**EXERCISE REQUIREMENTS:**
Go through the records and show each line where the word "warmup" occurs.

**MATERIALS PROVIDED:**
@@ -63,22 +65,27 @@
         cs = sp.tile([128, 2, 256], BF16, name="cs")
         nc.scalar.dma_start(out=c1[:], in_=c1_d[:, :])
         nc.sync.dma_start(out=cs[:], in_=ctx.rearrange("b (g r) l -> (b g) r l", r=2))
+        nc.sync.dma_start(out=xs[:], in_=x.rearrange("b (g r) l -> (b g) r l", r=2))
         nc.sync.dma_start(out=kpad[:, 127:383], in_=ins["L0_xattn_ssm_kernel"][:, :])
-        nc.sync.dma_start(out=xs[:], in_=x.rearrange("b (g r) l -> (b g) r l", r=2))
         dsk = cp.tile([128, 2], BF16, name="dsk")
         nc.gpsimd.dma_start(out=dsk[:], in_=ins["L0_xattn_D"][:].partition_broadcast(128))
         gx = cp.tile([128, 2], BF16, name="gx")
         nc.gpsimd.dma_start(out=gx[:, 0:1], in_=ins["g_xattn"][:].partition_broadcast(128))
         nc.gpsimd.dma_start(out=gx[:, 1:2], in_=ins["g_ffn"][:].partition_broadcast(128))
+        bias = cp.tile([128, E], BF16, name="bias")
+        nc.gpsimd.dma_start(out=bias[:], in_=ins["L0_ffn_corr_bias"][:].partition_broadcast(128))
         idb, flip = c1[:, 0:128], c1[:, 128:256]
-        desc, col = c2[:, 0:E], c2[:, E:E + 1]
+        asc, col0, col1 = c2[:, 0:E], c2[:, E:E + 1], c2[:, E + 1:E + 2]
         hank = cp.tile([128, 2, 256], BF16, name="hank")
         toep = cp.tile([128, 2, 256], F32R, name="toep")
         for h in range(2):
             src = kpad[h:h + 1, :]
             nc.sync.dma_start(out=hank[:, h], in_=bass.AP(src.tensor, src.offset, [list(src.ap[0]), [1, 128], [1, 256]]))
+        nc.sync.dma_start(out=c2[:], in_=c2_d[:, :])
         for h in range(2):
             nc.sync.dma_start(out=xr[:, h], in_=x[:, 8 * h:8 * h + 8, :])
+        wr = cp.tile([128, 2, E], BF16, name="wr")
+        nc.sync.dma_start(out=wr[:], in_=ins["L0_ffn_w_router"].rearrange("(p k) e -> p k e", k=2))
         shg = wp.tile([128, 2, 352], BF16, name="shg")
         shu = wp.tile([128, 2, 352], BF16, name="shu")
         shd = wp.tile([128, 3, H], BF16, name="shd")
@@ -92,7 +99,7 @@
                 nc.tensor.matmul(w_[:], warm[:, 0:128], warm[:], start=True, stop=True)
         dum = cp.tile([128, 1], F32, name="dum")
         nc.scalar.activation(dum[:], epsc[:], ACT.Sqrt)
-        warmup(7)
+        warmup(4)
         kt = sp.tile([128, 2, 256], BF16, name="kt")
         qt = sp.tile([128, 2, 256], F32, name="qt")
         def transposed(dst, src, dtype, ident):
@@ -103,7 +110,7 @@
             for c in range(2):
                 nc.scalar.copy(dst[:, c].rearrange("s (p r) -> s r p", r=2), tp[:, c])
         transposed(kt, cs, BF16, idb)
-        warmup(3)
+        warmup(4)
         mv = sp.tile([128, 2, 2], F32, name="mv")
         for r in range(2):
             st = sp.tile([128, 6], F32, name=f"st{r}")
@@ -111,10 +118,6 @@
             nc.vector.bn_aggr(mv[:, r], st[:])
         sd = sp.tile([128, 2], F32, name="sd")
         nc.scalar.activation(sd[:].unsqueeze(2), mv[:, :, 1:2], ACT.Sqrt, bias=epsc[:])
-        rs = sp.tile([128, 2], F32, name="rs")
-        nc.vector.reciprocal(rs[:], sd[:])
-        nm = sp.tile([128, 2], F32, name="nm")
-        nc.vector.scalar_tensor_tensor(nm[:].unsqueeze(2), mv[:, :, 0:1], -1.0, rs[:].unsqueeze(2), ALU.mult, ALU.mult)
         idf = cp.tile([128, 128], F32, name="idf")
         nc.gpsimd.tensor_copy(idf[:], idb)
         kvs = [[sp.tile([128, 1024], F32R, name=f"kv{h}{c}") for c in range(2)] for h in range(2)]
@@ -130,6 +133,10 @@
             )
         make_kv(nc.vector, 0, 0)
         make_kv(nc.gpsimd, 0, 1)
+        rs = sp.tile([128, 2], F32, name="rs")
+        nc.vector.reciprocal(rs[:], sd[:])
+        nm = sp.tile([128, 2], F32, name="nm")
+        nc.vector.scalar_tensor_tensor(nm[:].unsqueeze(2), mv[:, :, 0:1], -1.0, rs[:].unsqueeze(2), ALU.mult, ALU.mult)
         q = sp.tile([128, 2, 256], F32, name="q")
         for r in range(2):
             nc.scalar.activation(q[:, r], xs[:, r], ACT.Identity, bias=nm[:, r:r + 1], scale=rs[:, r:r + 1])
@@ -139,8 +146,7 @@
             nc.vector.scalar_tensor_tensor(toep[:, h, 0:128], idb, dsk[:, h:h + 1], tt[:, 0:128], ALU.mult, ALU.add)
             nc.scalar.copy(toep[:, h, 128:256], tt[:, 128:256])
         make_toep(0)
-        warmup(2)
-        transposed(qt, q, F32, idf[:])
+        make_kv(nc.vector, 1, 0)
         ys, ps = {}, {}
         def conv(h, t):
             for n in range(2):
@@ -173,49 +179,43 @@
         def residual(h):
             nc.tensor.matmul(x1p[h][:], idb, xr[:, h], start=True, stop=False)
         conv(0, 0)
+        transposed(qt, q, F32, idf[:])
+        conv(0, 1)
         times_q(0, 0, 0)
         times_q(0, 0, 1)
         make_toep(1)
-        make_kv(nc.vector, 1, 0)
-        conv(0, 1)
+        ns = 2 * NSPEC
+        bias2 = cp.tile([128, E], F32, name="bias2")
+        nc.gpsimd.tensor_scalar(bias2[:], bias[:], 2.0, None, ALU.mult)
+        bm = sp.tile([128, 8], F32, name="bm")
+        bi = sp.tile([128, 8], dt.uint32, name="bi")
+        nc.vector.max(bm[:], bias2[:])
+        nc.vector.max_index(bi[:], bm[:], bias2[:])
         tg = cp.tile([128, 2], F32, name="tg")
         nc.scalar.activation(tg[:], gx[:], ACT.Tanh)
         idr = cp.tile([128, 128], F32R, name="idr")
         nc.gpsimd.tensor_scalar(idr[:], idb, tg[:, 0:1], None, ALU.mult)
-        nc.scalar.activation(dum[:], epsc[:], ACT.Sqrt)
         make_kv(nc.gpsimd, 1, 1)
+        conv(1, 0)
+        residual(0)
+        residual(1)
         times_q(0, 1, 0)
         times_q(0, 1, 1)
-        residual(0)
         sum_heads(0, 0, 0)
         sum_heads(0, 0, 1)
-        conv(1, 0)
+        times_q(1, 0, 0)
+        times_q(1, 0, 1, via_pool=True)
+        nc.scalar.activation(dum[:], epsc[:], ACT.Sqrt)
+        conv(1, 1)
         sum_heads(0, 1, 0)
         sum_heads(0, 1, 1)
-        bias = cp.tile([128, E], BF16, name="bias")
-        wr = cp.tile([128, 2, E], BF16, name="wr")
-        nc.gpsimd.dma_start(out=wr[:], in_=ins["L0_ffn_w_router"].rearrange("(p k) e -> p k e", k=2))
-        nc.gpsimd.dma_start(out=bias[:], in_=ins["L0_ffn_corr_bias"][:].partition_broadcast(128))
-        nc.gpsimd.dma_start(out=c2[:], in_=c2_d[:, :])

**YOUR RESPONSE:**
-        warmup(7)
+        warmup(4)
-        warmup(3)
+        warmup(4)
-        warmup(2)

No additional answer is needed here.